A reporter jumped in with a follow-up question: Any chance Obama would pick Clinton for his No. 2? Obama stared back incredulously. "As I've said before, Sen. Clinton would be on any short list...but I am not going to discuss who is being considered." The full statement from Clinton spokesman Phil Singer, issued this afternoon, read as follows: "While Senator Clinton has made clear throughout this process that she will do whatever she can to elect a Democrat to the White House, she is not seeking the vice presidency, and no one speaks for her but her. The choice here is Senator Obama's and his alone."
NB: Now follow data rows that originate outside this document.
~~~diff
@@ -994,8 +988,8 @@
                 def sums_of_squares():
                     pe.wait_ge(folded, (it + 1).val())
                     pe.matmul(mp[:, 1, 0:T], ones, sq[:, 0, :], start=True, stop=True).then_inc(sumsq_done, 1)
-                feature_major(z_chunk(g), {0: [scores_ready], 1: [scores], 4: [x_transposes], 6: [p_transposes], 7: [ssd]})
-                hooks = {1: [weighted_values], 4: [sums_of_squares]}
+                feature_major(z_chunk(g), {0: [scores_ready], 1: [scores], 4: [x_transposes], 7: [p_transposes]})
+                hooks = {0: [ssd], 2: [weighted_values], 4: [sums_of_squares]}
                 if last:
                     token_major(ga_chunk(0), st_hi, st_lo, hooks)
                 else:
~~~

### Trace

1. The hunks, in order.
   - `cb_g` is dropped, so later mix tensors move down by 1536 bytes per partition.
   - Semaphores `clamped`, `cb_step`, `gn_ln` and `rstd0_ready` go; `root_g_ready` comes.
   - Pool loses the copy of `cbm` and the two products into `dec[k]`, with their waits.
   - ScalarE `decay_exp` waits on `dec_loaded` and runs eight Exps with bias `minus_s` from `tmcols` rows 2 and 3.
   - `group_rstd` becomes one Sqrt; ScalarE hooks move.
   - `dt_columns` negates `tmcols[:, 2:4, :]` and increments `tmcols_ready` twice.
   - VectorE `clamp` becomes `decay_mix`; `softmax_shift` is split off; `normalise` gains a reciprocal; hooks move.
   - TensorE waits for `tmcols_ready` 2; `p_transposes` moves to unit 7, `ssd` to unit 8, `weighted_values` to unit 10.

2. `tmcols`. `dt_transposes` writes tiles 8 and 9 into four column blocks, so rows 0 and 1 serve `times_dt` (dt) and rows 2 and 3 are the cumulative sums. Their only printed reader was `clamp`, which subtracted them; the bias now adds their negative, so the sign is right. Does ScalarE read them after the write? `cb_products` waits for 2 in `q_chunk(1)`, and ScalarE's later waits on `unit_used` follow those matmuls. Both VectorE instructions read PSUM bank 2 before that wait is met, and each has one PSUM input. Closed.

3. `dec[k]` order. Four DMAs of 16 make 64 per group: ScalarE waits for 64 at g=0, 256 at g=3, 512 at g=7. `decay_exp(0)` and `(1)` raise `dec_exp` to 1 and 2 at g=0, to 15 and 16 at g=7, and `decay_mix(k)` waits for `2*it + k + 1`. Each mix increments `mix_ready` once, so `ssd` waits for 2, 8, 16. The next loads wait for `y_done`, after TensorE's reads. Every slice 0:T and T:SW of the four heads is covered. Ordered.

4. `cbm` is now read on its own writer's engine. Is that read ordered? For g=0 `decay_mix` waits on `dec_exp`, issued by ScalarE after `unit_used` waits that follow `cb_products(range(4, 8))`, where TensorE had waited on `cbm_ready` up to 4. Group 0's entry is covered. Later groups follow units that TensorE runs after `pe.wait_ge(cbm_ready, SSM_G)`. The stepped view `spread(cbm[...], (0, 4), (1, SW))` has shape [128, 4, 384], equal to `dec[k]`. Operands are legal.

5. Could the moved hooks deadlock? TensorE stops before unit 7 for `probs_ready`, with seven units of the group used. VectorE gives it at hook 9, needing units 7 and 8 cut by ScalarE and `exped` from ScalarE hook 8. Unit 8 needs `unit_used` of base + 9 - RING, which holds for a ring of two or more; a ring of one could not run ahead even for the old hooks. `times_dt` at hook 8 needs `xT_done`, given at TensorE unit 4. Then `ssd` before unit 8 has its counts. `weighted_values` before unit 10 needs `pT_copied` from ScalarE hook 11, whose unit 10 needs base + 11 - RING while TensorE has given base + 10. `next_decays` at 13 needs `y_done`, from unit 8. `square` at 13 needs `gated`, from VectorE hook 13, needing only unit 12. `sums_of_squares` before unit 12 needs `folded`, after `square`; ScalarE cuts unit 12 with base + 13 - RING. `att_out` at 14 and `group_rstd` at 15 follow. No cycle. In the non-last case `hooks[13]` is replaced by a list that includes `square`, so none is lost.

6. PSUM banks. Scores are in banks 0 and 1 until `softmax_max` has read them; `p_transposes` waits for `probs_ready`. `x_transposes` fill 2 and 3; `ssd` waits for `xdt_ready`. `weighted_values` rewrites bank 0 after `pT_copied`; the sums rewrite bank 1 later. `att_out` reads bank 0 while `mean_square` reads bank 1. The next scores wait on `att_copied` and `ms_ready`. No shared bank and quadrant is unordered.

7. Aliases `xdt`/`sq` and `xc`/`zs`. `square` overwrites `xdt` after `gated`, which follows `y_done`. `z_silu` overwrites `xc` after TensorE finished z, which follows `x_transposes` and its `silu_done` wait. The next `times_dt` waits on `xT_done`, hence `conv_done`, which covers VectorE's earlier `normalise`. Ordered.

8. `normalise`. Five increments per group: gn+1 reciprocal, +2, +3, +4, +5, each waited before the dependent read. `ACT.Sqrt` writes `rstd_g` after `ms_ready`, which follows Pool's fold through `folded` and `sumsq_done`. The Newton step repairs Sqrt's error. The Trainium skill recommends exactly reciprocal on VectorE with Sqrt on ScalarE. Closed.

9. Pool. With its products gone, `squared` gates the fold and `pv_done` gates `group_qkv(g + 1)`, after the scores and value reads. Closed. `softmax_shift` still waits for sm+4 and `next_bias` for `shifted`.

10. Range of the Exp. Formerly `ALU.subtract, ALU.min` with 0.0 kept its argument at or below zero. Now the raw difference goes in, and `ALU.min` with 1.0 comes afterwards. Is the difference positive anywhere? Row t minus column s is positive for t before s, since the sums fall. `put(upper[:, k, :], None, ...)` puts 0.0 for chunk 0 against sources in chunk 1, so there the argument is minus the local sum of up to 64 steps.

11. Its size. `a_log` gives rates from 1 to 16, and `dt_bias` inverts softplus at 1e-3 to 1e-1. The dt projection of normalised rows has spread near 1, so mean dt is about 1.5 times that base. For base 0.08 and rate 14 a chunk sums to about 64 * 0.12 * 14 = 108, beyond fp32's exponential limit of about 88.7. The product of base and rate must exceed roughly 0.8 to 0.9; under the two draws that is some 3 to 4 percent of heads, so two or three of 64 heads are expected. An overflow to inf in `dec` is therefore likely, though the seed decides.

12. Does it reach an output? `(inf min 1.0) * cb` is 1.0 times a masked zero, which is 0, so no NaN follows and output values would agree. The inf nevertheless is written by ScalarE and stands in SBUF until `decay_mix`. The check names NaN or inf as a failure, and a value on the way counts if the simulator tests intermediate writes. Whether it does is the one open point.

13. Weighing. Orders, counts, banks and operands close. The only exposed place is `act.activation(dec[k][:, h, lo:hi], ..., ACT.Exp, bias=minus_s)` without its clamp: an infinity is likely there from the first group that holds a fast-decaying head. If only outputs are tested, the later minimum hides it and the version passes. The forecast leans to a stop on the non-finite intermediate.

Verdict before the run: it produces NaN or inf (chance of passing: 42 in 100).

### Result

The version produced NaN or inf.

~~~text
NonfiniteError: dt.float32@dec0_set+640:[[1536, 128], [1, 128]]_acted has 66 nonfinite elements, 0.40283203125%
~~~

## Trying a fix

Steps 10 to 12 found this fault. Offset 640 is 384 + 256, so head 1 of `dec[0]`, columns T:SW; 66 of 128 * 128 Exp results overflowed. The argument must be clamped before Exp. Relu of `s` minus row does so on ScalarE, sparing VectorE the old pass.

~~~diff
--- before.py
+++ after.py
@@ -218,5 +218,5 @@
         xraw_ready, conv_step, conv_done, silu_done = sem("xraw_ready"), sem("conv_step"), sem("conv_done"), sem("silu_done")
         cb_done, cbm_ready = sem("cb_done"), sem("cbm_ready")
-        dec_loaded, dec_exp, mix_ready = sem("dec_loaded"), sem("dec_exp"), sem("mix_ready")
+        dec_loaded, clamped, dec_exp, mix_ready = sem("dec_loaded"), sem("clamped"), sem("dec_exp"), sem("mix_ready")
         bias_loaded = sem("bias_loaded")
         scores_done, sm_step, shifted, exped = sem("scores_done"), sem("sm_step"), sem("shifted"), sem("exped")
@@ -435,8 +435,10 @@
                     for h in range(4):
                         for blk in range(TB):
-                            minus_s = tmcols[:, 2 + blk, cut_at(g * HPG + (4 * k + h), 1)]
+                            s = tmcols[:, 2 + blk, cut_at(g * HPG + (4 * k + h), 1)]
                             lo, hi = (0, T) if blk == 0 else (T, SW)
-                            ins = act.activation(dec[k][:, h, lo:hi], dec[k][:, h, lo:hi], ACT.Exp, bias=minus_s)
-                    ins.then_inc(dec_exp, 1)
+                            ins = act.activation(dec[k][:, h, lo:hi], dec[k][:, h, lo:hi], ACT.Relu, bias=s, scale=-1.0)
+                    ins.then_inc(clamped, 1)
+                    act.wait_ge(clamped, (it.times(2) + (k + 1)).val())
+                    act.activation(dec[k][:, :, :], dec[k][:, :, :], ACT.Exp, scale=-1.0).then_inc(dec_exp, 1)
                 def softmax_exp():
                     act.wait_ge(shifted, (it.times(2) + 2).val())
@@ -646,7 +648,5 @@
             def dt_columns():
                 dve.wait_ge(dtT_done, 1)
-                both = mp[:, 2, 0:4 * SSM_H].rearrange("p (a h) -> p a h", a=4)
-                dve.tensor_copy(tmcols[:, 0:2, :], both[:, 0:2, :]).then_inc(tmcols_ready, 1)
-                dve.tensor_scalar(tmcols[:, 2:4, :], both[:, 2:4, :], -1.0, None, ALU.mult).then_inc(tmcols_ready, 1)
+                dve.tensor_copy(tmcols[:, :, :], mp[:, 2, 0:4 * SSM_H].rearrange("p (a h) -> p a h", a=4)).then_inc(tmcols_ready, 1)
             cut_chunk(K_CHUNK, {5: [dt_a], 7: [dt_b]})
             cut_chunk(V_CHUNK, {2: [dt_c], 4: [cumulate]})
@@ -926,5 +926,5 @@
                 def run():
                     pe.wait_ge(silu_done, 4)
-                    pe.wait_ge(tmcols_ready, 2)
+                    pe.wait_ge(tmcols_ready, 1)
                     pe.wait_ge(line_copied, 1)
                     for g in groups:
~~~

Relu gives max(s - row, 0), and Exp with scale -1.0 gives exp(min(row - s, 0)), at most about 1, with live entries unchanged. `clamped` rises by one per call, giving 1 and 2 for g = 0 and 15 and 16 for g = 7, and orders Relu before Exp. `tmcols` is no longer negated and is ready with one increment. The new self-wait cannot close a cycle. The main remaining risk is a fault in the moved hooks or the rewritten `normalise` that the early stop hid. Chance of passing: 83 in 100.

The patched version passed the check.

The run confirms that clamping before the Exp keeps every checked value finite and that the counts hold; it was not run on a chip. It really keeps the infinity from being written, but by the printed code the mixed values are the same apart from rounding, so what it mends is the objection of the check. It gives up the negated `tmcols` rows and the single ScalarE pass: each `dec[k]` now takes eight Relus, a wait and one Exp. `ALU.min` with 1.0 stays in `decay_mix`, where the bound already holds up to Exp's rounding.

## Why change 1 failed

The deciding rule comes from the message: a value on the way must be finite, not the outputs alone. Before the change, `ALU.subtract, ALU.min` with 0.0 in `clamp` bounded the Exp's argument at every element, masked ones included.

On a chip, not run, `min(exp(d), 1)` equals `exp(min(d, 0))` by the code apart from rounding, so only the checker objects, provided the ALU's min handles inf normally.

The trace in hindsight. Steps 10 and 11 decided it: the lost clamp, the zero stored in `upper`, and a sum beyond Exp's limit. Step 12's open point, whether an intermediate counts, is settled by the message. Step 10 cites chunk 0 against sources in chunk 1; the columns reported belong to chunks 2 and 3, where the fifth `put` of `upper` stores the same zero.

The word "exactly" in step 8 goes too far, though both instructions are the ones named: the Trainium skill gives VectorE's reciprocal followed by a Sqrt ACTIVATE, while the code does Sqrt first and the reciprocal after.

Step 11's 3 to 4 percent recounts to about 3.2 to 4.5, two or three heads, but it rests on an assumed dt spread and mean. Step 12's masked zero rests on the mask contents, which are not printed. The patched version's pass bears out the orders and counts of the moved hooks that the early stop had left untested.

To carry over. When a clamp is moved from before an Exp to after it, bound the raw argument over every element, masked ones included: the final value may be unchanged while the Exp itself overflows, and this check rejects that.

http://blog.washingtonpost.com/the-trail/2008/06/05/obama_plans_to_keep_lid_on_vee.html
Obama's choice of a running mate will be the first important decision he makes with the whole country watching, so it will be a momentous act of self-definition. If he chooses her, it will be an act of self-diminishment, especially now that some of her acolytes are aggressively suggesting that some unwritten rule of American politics stipulates that anyone who finishes a strong second in the nomination contest is entitled to second place on the ticket. Behind the idea that Obama should run in harness with Clinton is this wobbly theory: Because the Republican Party is in such bad odor, if you unify the Democratic Party, that will suffice to win the election, and she is a necessary and sufficient catalyst of unity. But she is neither. She would be a potent unifier of John McCain's party, thereby setting the stage for exactly what the nation does not need, another angry campaign of mere mobilization rather than persuasion...the dotty idea that Barack Obama should choose to have Hillary Clinton down the hall in the West Wing, nursing her disappointments, her grievances and her future presidential ambitions while her excitable husband wanders...with his increasingly Vesuvian temper...verbal fender benders and his interesting business associates. That this idea survived her off-putting speech Tuesday night, after Obama won the right to choose a running mate, is evidence that many Democrats do not fathom the gratitude that less-blinkered Americans feel for Obama because he has closed the Clinton parenthesis in our presidential history...she obliquely but clearly identified herself as the person who would be "the strongest candidate and the strongest president" and, pointedly, the person most ready to "take charge as commander in chief." There is a fine line between admirable tenacity and delusional denial, and Clinton tiptoed across it.

Surely she, the most polarizing Democrat, is not the only Democrat who can help Obama appeal to the voters who rejected him in Kentucky and West Virginia. And as his running mate, she would nullify his narrative. The candidate embracing the "future" should not glue himself to Washington circa 1993. Someone promising to "turn the page" should not revert to an earlier chapter. Someone whose mantra is "change" should not embrace her theme of restoration -- that the 1990s were paradise and Democrats promise paradise regained.

She, whose experiences as First Spouse have not impressed Obama as acquisitions of national security expertise, would not help him deflect McCain's predictable attack on his thin curriculum vitae. And the more she seems to be pushing Obama to choose her, the more resolutely he must resist. Otherwise, at the beginning of a contest in which McCain will portray him as a flimsy figure, Obama will define himself as someone who can be pushed around.